PROBLEM DETAILS: Look below for the line holding "- Old code, 8" and the line holding "None of them". Transcribe exactly those lines and all lines between them, nothing more.

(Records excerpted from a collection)
BEGIN

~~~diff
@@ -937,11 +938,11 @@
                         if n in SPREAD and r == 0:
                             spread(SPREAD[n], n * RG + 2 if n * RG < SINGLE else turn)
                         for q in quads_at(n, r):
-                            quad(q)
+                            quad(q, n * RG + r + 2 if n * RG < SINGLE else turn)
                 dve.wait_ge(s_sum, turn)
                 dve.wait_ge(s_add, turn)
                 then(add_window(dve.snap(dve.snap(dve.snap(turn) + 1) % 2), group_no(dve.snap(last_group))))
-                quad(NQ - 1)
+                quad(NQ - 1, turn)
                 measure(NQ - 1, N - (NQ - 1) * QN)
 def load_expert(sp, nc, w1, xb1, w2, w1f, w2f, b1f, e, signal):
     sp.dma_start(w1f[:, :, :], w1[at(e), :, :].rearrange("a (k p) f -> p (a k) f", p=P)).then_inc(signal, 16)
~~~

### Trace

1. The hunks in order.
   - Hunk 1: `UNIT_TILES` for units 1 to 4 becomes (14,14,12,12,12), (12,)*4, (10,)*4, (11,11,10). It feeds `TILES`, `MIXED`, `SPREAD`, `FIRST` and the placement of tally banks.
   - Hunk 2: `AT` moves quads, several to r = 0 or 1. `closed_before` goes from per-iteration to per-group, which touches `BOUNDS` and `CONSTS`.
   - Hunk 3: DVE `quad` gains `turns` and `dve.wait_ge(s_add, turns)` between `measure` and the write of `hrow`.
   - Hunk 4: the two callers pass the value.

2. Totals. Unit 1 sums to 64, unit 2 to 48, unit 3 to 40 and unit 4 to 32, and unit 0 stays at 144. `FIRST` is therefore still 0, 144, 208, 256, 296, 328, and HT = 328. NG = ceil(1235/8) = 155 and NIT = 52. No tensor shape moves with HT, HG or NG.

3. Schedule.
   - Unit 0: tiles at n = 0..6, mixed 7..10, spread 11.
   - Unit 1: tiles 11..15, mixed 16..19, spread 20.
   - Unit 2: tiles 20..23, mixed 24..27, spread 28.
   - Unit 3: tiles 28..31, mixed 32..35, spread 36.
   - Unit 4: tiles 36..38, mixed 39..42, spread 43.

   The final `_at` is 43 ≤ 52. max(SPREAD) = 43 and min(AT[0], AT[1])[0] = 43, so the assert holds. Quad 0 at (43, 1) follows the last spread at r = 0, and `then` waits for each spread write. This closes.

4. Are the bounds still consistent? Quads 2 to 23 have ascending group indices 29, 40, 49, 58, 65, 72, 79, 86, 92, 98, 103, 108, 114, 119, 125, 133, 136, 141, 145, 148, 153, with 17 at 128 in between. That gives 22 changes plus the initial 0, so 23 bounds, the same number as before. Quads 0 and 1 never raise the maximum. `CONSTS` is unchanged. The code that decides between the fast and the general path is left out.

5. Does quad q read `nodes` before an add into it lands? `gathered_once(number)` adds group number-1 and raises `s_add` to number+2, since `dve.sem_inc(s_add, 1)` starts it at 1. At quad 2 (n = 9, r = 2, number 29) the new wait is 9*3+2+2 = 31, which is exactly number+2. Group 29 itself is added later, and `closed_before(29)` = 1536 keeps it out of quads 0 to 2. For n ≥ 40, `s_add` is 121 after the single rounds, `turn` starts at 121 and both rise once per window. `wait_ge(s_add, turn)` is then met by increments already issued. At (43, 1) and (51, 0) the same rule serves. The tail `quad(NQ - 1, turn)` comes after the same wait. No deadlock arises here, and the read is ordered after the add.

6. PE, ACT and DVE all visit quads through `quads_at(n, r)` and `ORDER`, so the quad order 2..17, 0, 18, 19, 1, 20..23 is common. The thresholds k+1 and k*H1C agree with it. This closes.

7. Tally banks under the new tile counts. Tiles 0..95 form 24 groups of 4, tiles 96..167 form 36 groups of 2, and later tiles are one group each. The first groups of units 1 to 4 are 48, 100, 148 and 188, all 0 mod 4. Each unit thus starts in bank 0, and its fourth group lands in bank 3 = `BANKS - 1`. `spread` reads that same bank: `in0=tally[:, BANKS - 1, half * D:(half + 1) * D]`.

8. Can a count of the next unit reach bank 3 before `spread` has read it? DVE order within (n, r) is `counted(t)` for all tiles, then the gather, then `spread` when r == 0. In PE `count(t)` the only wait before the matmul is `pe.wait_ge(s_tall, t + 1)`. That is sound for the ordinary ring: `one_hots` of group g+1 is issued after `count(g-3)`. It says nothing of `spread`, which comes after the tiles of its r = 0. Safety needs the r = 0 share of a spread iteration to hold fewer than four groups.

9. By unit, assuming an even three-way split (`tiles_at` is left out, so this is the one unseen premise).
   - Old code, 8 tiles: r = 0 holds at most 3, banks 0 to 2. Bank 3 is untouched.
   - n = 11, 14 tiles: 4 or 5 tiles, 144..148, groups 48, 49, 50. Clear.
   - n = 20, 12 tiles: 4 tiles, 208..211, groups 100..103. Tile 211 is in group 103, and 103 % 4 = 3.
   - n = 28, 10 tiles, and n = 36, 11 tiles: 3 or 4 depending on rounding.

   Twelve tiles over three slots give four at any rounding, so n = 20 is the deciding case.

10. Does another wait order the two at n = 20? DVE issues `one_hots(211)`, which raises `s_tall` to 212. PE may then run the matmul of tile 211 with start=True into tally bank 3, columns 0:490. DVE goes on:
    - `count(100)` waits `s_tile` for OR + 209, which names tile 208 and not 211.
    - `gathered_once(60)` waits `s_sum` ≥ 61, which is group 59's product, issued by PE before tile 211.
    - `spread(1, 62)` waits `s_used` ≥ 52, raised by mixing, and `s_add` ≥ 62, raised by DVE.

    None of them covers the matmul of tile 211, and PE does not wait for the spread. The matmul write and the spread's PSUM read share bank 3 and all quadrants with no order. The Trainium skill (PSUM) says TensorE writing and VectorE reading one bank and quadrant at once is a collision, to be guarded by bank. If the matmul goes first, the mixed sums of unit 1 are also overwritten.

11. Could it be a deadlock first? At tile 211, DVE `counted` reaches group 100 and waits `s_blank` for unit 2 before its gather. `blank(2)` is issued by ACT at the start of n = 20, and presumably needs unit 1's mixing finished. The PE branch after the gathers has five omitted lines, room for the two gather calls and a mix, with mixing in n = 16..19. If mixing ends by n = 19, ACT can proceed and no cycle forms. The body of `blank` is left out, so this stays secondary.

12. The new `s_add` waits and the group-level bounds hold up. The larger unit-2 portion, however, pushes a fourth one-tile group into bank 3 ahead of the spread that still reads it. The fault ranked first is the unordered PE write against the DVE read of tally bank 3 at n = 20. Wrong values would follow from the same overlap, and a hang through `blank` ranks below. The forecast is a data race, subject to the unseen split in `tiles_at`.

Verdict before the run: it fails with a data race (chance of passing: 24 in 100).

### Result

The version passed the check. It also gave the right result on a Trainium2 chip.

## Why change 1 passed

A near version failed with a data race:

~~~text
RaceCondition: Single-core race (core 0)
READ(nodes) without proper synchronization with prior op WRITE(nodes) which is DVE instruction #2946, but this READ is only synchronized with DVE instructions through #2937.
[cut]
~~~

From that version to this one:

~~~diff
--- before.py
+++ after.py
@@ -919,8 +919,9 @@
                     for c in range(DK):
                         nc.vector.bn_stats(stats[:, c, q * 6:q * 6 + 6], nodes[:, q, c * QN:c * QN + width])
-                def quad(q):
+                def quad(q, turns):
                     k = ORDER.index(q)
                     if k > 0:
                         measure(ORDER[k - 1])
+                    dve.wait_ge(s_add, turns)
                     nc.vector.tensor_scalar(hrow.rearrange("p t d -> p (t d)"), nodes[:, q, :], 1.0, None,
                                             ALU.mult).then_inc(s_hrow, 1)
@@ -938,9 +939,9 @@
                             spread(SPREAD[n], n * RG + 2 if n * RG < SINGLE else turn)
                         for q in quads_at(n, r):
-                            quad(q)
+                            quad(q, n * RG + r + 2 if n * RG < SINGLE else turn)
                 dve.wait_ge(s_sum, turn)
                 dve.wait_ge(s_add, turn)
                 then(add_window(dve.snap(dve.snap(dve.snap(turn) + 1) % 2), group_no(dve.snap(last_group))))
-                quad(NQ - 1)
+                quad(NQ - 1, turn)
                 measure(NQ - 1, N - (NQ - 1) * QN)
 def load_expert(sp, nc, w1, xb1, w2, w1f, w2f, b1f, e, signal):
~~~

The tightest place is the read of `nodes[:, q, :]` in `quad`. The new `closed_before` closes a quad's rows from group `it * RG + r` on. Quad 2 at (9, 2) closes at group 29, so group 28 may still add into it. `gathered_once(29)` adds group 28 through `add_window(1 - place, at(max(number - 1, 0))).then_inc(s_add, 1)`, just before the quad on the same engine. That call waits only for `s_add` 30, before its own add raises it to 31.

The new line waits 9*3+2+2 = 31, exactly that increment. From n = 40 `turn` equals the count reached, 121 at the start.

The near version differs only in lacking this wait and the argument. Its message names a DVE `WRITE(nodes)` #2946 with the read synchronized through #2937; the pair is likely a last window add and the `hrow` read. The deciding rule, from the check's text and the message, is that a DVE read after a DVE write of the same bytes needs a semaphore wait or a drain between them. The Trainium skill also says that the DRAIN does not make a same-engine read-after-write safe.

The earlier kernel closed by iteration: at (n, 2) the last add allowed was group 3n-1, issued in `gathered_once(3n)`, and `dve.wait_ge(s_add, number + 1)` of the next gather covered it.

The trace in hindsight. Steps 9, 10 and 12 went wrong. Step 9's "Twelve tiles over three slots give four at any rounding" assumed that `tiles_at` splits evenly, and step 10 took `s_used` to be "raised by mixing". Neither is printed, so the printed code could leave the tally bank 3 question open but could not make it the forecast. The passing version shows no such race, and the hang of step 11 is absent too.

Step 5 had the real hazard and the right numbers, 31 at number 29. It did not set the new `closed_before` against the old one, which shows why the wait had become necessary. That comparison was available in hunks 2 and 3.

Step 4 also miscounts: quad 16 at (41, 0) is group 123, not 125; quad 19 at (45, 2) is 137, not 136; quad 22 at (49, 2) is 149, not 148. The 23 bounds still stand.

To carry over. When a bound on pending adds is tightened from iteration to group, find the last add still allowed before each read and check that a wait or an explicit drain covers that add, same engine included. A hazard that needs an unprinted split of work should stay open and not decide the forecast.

END

WRITTEN REPLY:
   - Old code, 8 tiles: r = 0 holds at most 3, banks 0 to 2. Bank 3 is untouched.
   - n = 11, 14 tiles: 4 or 5 tiles, 144..148, groups 48, 49, 50. Clear.
   - n = 20, 12 tiles: 4 tiles, 208..211, groups 100..103. Tile 211 is in group 103, and 103 % 4 = 3.
   - n = 28, 10 tiles, and n = 36, 11 tiles: 3 or 4 depending on rounding.

   Twelve tiles over three slots give four at any rounding, so n = 20 is the deciding case.

10. Does another wait order the two at n = 20? DVE issues `one_hots(211)`, which raises `s_tall` to 212. PE may then run the matmul of tile 211 with start=True into tally bank 3, columns 0:490. DVE goes on:
    - `count(100)` waits `s_tile` for OR + 209, which names tile 208 and not 211.
    - `gathered_once(60)` waits `s_sum` ≥ 61, which is group 59's product, issued by PE before tile 211.
    - `spread(1, 62)` waits `s_used` ≥ 52, raised by mixing, and `s_add` ≥ 62, raised by DVE.

    None of them covers the matmul of tile 211, and PE does not wait for the spread. The matmul write and the spread's PSUM read share bank 3 and all quadrants with no order. The Trainium skill (PSUM) says TensorE writing and VectorE reading one bank and quadrant at once is a collision, to be guarded by bank. If the matmul goes first, the mixed sums of unit 1 are also overwritten.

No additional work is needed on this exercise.